There is, of course, a big reveal about halfway through this story that gives us a much better appreciation for the moments in which Joan's well-kept façade fades. What's fascinating about Jane Anderson's screenplay (based on Meg Wolitzer's novel) is that it doesn't even hint at the possibility of that revelation for a while, and when it does, it comes only in the forms of a hint, a suggestion, and a veiled accusation on the part of another character. What's even more impressive, perhaps, is that we know it's the truth at the moment that the hint is raised.
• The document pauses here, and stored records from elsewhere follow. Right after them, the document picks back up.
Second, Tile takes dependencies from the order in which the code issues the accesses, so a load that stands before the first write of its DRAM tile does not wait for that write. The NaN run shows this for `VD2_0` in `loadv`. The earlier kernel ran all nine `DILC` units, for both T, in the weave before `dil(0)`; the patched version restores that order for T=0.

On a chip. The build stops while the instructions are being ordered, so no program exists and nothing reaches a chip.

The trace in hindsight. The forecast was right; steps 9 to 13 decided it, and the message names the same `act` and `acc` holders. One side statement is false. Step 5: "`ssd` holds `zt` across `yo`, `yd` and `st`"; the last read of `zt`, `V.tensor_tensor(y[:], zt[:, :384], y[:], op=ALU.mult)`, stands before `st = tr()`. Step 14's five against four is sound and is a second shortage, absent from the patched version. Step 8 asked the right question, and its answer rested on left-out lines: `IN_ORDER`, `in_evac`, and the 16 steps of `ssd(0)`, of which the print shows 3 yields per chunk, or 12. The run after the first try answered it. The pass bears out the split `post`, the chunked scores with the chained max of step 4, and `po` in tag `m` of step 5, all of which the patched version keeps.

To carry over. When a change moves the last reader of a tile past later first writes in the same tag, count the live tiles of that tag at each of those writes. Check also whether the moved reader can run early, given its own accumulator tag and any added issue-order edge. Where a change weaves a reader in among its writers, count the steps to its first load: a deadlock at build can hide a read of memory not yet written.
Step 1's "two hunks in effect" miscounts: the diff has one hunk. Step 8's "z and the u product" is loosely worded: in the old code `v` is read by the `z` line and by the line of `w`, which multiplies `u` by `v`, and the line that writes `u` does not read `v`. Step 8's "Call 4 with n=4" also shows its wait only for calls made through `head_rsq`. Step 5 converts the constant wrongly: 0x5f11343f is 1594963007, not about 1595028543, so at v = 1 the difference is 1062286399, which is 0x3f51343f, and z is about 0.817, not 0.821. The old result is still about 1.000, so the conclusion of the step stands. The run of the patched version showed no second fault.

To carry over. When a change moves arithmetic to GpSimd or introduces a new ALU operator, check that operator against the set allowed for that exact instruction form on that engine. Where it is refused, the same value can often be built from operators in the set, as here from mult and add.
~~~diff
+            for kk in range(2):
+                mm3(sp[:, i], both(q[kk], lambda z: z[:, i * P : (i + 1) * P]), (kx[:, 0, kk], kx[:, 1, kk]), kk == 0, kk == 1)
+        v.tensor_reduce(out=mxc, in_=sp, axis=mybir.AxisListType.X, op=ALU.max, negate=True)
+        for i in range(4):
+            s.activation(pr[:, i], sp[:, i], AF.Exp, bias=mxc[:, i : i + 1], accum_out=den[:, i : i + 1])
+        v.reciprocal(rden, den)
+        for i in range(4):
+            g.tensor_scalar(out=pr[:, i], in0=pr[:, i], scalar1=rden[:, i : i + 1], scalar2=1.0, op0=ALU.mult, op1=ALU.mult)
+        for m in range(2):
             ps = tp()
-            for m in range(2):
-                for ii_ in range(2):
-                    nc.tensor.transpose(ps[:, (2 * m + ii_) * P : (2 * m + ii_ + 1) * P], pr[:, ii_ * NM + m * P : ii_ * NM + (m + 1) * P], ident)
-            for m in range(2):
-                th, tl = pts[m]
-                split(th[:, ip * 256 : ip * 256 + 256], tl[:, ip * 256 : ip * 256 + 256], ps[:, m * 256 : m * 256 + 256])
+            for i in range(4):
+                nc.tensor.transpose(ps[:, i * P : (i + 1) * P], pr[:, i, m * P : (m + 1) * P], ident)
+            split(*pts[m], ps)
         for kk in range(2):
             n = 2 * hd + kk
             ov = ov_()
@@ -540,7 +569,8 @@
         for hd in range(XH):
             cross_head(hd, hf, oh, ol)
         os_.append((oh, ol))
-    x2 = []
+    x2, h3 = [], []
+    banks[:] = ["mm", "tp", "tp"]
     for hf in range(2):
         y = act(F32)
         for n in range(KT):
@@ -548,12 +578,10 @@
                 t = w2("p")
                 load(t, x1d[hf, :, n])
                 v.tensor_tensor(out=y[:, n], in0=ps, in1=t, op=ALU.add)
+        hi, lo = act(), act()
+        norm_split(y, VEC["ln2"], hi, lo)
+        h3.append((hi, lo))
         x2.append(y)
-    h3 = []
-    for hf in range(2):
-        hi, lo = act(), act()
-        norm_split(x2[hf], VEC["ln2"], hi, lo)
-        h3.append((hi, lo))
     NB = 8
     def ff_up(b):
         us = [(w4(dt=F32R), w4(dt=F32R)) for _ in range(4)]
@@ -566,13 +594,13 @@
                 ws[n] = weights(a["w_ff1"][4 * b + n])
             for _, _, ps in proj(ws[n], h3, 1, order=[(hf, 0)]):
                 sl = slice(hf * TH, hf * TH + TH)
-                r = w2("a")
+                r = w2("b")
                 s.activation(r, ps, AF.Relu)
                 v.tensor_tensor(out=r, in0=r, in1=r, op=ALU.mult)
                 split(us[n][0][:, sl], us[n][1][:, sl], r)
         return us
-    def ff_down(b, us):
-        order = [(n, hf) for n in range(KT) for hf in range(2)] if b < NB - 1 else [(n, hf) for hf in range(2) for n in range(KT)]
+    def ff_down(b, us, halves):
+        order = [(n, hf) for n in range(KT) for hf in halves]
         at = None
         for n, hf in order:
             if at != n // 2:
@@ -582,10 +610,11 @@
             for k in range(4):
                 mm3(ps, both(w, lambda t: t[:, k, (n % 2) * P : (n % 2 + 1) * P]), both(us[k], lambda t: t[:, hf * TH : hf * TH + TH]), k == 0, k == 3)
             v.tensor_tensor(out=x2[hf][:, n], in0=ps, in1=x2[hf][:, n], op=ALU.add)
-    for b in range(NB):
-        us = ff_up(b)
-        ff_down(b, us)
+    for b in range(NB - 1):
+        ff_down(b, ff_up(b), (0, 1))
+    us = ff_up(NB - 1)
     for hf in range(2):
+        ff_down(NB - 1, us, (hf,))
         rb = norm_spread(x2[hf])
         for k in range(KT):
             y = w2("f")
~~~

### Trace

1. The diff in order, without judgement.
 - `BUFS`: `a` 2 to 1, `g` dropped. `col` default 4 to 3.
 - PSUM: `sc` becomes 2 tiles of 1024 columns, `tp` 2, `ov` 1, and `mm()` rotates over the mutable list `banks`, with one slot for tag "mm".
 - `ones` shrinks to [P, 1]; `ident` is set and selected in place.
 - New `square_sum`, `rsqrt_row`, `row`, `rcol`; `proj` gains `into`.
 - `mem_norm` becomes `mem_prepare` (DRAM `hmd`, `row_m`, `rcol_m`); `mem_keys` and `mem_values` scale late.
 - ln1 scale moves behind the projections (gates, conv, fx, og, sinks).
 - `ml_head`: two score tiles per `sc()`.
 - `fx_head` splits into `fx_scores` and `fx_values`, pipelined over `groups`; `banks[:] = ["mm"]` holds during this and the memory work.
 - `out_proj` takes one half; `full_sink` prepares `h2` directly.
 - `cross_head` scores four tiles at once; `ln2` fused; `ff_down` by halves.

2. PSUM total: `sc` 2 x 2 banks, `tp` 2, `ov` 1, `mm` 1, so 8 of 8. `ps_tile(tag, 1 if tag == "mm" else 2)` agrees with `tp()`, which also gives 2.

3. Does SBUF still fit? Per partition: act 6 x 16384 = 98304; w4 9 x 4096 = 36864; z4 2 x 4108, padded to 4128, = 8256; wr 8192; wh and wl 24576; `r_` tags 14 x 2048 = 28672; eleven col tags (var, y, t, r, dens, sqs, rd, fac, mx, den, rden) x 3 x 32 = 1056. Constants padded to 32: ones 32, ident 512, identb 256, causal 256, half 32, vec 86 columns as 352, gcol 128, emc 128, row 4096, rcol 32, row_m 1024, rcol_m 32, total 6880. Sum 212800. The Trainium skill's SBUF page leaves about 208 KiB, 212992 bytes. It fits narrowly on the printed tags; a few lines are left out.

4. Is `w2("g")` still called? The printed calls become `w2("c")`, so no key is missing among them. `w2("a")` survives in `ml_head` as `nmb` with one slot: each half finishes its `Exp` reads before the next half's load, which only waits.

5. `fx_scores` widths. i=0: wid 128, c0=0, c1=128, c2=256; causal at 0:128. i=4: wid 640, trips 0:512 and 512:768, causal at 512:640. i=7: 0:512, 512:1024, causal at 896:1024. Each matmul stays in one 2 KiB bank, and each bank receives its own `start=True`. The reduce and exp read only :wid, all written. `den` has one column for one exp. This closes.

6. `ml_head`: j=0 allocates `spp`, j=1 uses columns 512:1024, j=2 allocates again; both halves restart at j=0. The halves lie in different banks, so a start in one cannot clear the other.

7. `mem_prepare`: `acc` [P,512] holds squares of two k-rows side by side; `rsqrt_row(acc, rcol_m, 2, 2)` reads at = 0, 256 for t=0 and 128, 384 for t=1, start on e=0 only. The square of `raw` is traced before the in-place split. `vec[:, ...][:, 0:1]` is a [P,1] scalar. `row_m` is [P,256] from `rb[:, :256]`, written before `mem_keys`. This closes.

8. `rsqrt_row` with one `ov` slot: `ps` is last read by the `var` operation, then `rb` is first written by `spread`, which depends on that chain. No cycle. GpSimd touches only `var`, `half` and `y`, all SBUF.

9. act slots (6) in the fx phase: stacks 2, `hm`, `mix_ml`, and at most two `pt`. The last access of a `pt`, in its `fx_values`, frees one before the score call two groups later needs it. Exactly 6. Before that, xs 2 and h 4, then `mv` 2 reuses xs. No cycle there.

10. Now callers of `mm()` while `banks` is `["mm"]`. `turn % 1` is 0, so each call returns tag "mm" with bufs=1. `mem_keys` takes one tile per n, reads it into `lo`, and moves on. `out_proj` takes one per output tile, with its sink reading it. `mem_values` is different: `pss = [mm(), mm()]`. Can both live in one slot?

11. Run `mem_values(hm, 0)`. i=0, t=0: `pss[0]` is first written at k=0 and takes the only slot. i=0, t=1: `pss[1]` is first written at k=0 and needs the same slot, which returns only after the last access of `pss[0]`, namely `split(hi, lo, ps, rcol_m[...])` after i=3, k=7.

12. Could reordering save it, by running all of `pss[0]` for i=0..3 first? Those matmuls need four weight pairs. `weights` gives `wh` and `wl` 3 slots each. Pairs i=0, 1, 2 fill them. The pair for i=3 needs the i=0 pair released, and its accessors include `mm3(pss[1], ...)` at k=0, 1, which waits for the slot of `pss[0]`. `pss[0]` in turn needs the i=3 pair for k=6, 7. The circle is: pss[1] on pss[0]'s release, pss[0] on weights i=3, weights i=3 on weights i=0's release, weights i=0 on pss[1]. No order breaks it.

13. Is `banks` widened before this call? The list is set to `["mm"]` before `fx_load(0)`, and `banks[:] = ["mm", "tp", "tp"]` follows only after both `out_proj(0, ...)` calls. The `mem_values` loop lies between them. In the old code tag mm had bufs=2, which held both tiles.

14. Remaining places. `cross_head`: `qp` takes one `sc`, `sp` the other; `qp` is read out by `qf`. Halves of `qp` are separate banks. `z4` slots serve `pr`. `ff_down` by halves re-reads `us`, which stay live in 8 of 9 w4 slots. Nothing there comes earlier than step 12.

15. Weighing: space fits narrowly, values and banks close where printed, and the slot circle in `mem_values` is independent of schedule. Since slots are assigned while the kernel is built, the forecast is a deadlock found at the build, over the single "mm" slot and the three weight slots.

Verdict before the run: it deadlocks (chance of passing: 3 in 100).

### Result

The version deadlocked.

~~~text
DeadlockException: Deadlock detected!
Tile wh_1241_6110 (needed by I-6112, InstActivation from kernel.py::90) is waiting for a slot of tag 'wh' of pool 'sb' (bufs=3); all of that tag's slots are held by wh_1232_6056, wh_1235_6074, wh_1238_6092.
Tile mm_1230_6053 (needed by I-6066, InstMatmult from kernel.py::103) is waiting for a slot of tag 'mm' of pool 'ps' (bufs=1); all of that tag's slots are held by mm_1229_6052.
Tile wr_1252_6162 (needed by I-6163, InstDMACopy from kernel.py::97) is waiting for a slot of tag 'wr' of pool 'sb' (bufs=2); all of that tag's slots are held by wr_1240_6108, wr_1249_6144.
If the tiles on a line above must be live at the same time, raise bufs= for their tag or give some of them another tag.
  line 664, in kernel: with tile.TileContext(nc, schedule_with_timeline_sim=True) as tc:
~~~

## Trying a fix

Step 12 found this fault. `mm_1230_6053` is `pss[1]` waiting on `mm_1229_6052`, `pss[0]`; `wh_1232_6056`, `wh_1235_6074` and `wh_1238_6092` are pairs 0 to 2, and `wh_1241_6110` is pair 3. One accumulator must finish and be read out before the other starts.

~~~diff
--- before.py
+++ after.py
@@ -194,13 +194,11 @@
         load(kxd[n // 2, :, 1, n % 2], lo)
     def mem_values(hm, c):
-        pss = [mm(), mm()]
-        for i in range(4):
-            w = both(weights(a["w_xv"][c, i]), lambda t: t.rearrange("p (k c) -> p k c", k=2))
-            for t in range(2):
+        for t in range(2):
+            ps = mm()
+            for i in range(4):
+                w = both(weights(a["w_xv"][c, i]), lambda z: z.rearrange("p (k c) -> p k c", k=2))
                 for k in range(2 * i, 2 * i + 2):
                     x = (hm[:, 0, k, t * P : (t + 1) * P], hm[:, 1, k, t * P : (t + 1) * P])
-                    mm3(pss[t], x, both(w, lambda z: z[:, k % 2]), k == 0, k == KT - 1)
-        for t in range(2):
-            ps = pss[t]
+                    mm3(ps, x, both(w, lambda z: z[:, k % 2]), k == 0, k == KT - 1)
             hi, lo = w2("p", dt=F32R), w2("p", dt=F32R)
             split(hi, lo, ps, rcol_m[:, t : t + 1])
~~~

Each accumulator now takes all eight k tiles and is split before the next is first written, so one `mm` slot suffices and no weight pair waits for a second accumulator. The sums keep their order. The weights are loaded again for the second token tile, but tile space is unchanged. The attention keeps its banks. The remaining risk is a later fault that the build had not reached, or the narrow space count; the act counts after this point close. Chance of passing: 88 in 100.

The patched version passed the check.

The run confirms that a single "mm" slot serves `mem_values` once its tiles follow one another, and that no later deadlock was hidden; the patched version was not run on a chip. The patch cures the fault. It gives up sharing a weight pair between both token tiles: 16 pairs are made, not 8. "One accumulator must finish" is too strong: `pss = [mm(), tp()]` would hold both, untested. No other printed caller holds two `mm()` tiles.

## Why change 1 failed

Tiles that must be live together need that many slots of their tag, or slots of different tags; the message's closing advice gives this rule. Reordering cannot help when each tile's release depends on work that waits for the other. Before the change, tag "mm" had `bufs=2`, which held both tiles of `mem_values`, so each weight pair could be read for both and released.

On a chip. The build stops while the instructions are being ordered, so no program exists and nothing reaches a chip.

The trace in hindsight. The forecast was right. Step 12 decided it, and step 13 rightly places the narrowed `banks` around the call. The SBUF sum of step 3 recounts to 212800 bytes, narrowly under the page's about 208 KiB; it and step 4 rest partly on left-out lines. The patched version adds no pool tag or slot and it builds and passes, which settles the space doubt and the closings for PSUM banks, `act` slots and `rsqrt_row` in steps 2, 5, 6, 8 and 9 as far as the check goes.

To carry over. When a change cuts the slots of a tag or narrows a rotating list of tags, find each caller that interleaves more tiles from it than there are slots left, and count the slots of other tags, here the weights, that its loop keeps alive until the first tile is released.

Much of this is credit to Close's performance, which is a masterful display of restraint. Her Joan isn't merely some stately figure of grace and class. That's part of the character's nature, of course, but the extent of those qualities is the picture she puts on for others. There is legitimate restraint happening here in order to keep up that appearance. She's hiding something, whether it be frustration, resentment, jealousy, or downright anger about her marriage and her situation in general. Close knows exactly when to let that appearance of perfection slip, and more importantly, she knows exactly how much to give away. We know the truth of the marriage by the time the film ends, but as for Joan, the truth remains as much a mystery at the close as it is at the start.

Most of the story takes place in Stockholm in the build-up to the award ceremony. Joe meets and greets the members of the committee and his fellow award recipients, while Joan sticks to her usual place in the background. Along for the ceremony are the couple's son David (Max Irons), an aspiring writer who desperately wants his father's approval, and Nathaniel Bone (Christian Slater), another writer who desperately wants Joe's approval for an authorized biography. Along the way, there are flashbacks to younger versions of Joe (played by Harry Lloyd) and Joan (played by Annie Starke) meeting in the 1950s, when she was attending university and he was a writing professor. Joe was married and had a baby at the time. Joan didn't see them as an obstacle to her affections for a man who accepted her as a writer.

Yes, Joan was a writer at one point, and that's part of this puzzle. Now, Joe insists that his wife doesn't write. Maybe that's the source of those looks of resentment—that, at some point, she had to give up on her own dream to accommodate her husband's. Maybe Nathaniel's knowledge of all of Joe's affairs is the reason for Joan's anger—that her husband toyed with their marriage despite her constant support. She knows that Joe was and remains a philanderer. She sees it still in the way he flirts with his official photographer in Stockholm. Maybe it's all of this and more.

The story is, at heart, a mystery, but Anderson and director Björn Runge don't play it as one. They are far more intrigued by the dynamics of this marriage—how it easily could be torn apart and what keeps this couple together—and, to even greater extent, by the riddle of Joan. The Wife doesn't provide easy answers to the nature of either the marriage or Joan. The film knows that the bargains made between two people in love or with oneself don't have simple solutions. They just happened, and Joan has to stick to them. Whether she likes it or not isn't part of the deal.